Smoke grenades typically contain a mix of white Phosphorus and a colored dye. Same story.

This has been the case as long as tear gas has been in use for crowd control.

So it's not new and its not a conspiracy.

Paul451 said...

Reports of widespread panic. I laughed at the ignorant backwoods yokels... and then...


Yeah. That.

Paul451 said...

The canisters in question contain 68% thermite, 29% barium nitrate, sulfur and a binder. Military surplus that was donated to the various police forces after 9/11. The military call it an "incendiary grenade".

The sheriff even mentioned the model number when he listed the types of "tear-gas cannisters" used.

Video of some Marines goofing around with one: http://www.youtube.com/watch?v=oiRJj2oRWnM

No one can confuse a dedicated incendiary device with tear gas or a smoke bomb.

Ian said...

Paul, I'm going to go to bed shortly but I've been looking for a more detailed description than "pyrotechnic tear gas canister" in media reports and am yet to find one.

locumranch said...

Paul451 asks "How much of that fraud comparison is with consumer-level trade?", and the answer appears to be very little.

The 5% of global costs figure applies to all sorts (but mostly corporate) fraud. The 3.4 % e-commerce fraud figure applies to consumer-based credit cards & interbank wire transfers.

Another study ["Measuring the Cost of Cybercrime", weis2012.econinfosec.org/papers/Anderson_WEIS2012.pdf] sets the direct cybercrime costs at a pittance, arguing that defensive & indirect costs (ie. responses to cybercrime) cost society more by "an order of magnitude". As an example, the study refers to the 2010 botnet (spam) scare which earned its creators an estimated 2.7 Million dollars but cost society a disproportionate 1 Billion dollars in defensive costs.

It follows that our social response to cyber, e-commerce & credit card fraud amounts to global hysteria because it is irrational, exaggerated & disproportionate. Globally speaking, we're just a flock of Chicken Littles who run around screaming "The sky is falling, the sky is falling" when we run into the least little setback.

Human nature appears to be a study in the disproportionate response.


Alfred Differ said...

No one is going to eliminate every possible path to identity fraud, but suffering a few percentage points of fraud is intolerable when the credit companies try to foist the liability back on us.

Fingerprint scanning isn't good enough on a large scale largely because we don't actually capture the entire fingerprint.
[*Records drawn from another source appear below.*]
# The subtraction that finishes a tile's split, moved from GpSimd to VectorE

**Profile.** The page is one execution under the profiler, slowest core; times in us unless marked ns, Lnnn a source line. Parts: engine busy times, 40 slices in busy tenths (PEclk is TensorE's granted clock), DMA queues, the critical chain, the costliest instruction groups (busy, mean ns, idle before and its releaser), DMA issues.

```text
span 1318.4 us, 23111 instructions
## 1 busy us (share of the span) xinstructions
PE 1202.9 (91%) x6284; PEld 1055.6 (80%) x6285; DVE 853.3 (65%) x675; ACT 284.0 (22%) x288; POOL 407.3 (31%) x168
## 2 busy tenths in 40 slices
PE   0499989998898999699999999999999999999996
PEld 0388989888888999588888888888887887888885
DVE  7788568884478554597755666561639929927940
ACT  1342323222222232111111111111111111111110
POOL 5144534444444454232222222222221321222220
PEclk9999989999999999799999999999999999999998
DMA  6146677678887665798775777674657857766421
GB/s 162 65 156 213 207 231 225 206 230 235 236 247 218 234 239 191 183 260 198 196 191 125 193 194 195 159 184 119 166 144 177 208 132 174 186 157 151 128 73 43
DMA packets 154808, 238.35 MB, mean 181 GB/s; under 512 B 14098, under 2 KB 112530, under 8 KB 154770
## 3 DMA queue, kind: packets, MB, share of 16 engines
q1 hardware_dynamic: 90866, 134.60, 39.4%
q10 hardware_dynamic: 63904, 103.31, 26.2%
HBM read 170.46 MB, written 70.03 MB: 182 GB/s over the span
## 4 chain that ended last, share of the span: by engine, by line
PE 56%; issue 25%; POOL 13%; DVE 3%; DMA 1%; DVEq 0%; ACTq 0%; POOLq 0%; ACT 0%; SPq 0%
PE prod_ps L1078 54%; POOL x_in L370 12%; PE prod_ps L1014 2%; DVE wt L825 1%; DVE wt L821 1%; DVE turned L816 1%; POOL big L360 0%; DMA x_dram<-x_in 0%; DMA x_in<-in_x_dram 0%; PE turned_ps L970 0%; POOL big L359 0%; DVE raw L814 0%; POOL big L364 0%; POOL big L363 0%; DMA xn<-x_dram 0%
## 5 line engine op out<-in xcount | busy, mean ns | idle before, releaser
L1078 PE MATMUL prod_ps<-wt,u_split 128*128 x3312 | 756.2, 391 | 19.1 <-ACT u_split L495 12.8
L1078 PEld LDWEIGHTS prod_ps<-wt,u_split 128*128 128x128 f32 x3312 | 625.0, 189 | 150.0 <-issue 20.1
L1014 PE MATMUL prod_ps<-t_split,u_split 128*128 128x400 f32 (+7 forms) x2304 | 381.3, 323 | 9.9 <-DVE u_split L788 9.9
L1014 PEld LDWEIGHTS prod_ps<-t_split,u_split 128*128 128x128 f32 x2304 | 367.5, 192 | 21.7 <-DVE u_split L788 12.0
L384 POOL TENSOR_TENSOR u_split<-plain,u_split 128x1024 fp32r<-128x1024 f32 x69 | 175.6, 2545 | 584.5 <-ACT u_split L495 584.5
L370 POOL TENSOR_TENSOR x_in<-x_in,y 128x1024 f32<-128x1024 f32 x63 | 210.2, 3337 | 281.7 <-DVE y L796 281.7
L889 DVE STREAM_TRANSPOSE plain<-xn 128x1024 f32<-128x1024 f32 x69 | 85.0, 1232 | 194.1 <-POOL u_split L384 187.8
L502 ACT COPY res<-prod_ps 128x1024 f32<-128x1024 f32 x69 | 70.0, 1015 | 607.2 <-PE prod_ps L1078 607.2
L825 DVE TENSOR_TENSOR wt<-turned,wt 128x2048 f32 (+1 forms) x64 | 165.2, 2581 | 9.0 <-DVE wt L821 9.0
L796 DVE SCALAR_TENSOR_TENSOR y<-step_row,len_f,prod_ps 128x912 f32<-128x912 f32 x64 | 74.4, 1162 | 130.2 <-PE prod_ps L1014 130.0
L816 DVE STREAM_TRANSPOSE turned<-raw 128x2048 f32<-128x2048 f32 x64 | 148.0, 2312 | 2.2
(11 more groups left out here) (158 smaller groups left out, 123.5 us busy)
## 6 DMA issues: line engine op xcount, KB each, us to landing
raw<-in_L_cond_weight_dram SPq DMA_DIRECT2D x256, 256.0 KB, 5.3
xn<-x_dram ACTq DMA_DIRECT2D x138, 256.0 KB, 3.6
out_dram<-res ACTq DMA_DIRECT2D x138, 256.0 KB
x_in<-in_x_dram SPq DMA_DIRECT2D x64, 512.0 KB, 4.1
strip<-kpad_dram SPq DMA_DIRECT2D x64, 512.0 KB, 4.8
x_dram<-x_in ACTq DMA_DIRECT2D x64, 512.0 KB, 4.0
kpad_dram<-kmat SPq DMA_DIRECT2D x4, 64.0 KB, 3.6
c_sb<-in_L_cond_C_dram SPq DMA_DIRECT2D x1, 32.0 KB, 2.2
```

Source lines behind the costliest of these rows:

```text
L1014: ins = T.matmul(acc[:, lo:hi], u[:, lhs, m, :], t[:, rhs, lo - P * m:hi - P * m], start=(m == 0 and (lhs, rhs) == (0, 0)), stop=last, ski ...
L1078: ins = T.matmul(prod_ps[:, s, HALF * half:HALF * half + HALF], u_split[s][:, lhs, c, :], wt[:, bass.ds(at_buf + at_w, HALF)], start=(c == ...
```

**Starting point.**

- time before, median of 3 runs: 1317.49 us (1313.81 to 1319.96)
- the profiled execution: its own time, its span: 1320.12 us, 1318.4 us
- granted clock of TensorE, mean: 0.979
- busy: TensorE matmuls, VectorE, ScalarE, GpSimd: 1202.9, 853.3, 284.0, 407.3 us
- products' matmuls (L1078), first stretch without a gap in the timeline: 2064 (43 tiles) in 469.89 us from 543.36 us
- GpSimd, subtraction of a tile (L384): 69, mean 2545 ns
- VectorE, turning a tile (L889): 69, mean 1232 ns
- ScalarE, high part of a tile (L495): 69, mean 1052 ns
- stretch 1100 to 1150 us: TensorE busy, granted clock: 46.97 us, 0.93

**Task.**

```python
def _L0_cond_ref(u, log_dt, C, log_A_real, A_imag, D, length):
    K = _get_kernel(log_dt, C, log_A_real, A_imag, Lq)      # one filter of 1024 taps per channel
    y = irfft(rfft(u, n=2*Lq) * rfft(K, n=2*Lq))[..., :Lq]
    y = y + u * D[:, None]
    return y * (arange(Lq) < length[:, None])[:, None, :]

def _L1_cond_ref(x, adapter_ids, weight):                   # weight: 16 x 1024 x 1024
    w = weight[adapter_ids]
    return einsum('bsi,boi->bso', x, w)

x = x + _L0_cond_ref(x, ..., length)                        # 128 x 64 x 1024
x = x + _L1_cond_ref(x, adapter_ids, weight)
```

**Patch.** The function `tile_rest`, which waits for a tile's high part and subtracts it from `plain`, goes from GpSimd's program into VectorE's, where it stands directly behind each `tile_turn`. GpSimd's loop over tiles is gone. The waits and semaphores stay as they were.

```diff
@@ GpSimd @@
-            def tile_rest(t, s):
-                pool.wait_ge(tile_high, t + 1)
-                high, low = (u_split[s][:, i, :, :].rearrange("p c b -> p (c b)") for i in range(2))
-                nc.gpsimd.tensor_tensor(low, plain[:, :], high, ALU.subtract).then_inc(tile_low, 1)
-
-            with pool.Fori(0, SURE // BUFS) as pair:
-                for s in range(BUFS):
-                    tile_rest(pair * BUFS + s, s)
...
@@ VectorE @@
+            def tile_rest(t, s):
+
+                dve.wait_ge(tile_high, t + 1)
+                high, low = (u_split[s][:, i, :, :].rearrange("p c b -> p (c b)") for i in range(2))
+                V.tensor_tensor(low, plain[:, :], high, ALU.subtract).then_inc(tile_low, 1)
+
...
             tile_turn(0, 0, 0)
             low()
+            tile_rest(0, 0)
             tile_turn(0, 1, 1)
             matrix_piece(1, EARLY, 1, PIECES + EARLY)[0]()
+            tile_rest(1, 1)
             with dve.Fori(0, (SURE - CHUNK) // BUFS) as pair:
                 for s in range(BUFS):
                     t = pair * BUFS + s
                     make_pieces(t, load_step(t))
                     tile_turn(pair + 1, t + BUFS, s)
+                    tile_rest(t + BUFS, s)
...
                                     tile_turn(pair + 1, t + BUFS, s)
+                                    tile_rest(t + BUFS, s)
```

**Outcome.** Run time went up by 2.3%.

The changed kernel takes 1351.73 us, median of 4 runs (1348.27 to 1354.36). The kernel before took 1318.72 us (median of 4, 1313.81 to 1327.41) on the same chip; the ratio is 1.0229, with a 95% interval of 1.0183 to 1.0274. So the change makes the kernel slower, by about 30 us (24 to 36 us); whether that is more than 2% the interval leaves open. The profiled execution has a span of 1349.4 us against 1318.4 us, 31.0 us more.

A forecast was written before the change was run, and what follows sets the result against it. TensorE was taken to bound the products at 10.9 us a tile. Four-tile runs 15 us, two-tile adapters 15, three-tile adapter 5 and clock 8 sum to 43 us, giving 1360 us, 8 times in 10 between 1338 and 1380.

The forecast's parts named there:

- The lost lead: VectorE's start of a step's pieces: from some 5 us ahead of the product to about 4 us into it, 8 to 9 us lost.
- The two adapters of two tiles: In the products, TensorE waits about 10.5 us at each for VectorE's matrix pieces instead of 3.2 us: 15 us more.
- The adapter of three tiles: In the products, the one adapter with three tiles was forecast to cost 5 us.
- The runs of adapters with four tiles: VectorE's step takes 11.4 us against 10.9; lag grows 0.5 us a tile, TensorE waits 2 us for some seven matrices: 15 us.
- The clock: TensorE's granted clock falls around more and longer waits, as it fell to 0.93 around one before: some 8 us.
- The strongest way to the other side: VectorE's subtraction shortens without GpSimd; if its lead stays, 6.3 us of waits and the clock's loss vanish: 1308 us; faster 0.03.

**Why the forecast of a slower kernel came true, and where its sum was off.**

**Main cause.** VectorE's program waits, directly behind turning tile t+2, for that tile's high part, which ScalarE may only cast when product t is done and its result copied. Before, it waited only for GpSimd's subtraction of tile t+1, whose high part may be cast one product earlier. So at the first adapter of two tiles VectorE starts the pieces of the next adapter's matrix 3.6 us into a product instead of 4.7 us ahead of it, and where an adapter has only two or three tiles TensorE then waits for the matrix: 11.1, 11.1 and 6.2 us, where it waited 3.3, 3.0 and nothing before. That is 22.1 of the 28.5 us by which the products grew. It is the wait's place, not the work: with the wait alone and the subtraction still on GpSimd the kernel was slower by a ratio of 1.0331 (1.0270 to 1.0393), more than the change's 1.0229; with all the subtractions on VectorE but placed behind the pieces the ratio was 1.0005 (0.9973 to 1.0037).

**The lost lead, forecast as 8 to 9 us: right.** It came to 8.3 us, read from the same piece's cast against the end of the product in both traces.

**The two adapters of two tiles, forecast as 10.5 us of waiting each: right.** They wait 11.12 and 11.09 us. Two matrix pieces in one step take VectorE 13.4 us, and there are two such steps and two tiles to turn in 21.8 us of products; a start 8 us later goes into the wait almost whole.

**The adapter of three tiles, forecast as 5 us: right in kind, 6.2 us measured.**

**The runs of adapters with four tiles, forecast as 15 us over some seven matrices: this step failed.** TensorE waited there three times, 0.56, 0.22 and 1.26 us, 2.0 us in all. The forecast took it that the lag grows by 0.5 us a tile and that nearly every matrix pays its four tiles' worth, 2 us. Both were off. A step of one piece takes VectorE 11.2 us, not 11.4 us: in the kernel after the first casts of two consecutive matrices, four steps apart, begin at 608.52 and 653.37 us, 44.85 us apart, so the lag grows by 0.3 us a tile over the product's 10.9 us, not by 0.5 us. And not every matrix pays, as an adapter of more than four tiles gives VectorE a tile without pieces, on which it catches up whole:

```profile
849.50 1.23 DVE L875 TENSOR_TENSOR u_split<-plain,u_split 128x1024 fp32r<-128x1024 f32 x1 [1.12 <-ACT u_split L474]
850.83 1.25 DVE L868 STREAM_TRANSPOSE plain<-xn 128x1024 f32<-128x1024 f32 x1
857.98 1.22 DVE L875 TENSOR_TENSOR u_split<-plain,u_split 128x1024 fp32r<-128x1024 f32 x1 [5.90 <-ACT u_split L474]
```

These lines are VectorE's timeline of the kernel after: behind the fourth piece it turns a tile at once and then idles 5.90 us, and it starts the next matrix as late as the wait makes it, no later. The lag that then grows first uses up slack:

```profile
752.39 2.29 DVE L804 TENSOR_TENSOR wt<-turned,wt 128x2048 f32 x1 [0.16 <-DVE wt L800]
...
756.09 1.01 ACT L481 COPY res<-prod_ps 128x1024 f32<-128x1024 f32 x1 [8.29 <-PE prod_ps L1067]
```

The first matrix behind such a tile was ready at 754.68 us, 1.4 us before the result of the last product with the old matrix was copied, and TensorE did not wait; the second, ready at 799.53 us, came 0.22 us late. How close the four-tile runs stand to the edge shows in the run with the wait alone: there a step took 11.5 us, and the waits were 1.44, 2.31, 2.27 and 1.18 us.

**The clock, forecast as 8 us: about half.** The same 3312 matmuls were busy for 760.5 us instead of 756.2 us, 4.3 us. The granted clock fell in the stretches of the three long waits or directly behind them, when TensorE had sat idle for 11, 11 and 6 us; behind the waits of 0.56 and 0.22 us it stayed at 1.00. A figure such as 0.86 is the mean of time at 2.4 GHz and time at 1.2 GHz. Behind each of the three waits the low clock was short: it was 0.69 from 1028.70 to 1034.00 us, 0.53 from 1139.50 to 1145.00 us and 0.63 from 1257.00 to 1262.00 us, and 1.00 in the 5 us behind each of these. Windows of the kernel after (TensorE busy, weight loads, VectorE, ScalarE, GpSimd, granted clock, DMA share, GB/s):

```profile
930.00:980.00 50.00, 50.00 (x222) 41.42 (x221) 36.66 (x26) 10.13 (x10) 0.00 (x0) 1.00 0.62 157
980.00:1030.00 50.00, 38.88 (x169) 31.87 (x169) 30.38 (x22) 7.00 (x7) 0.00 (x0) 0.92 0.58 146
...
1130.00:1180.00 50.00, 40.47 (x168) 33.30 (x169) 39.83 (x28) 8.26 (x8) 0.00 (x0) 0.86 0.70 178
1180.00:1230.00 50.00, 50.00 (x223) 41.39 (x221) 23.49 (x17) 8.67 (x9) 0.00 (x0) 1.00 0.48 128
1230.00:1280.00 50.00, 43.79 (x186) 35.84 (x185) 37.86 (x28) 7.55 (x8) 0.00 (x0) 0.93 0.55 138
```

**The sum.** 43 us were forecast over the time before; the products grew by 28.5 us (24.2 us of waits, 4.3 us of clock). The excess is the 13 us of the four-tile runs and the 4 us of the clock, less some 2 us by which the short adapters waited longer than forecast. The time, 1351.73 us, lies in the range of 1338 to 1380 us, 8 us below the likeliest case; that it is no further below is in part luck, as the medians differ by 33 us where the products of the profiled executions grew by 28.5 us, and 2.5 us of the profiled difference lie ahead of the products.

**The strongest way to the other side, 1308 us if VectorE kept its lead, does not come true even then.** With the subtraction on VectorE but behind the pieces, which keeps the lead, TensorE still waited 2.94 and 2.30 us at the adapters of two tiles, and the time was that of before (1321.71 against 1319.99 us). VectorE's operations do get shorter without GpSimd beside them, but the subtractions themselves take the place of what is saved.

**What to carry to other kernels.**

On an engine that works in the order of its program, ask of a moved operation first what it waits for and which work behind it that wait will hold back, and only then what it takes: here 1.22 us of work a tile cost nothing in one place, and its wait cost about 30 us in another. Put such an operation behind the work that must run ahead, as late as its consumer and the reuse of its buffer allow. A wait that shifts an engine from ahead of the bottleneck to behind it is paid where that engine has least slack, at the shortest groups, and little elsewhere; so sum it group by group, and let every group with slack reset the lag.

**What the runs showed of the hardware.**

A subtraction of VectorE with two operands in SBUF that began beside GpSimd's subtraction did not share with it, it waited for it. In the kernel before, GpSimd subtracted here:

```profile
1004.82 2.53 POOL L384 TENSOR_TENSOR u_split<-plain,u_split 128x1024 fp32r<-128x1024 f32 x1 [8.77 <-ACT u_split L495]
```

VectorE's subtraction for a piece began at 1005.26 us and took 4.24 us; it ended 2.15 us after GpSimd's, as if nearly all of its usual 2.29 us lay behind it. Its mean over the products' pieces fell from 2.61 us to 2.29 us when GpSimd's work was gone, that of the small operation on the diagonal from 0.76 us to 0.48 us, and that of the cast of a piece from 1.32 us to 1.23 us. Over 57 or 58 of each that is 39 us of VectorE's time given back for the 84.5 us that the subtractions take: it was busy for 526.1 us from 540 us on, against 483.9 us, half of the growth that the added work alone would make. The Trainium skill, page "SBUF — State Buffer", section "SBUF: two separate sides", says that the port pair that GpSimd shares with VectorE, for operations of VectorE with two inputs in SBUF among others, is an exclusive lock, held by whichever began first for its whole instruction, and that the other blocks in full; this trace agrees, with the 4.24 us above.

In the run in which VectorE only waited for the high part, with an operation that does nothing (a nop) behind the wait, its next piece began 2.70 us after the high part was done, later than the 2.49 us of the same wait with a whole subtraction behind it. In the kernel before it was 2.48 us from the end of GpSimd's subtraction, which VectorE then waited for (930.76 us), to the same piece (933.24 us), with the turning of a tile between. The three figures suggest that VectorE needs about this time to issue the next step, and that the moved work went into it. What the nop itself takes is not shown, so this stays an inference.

Points on the print are captured and relationships between them are encoded. It is the reduced set that gets compared against the databases. Avoiding multiple hits requires capturing more data up front, but doing so won't help much when the database is filled with data using the older methods.

Multi-factor identification systems are the way to go. A fingerprint is something I have. Combine that with something I know (a pin or longer passphrase) and you have two factors. I could use a smart-card with a digital cert and a pin as well and would be inclined to do that because the cert can increase in size as years go by to keep ahead of the computing power people have who would try to crack it.

There is no reason we couldn't set up two and three factor ID systems for financial transactions and use the weaker methods for the tiniest amounts to keep things easy. Large loan docs and credit agreements might require the most authentication and the time the deal is closed while coffee purchases at the cafe might get done by waving your card at a reader.

This stuff is solvable. It requires us to push the liability back onto the creditors, though. We shouldn't tolerate them blaming us for not verifying us.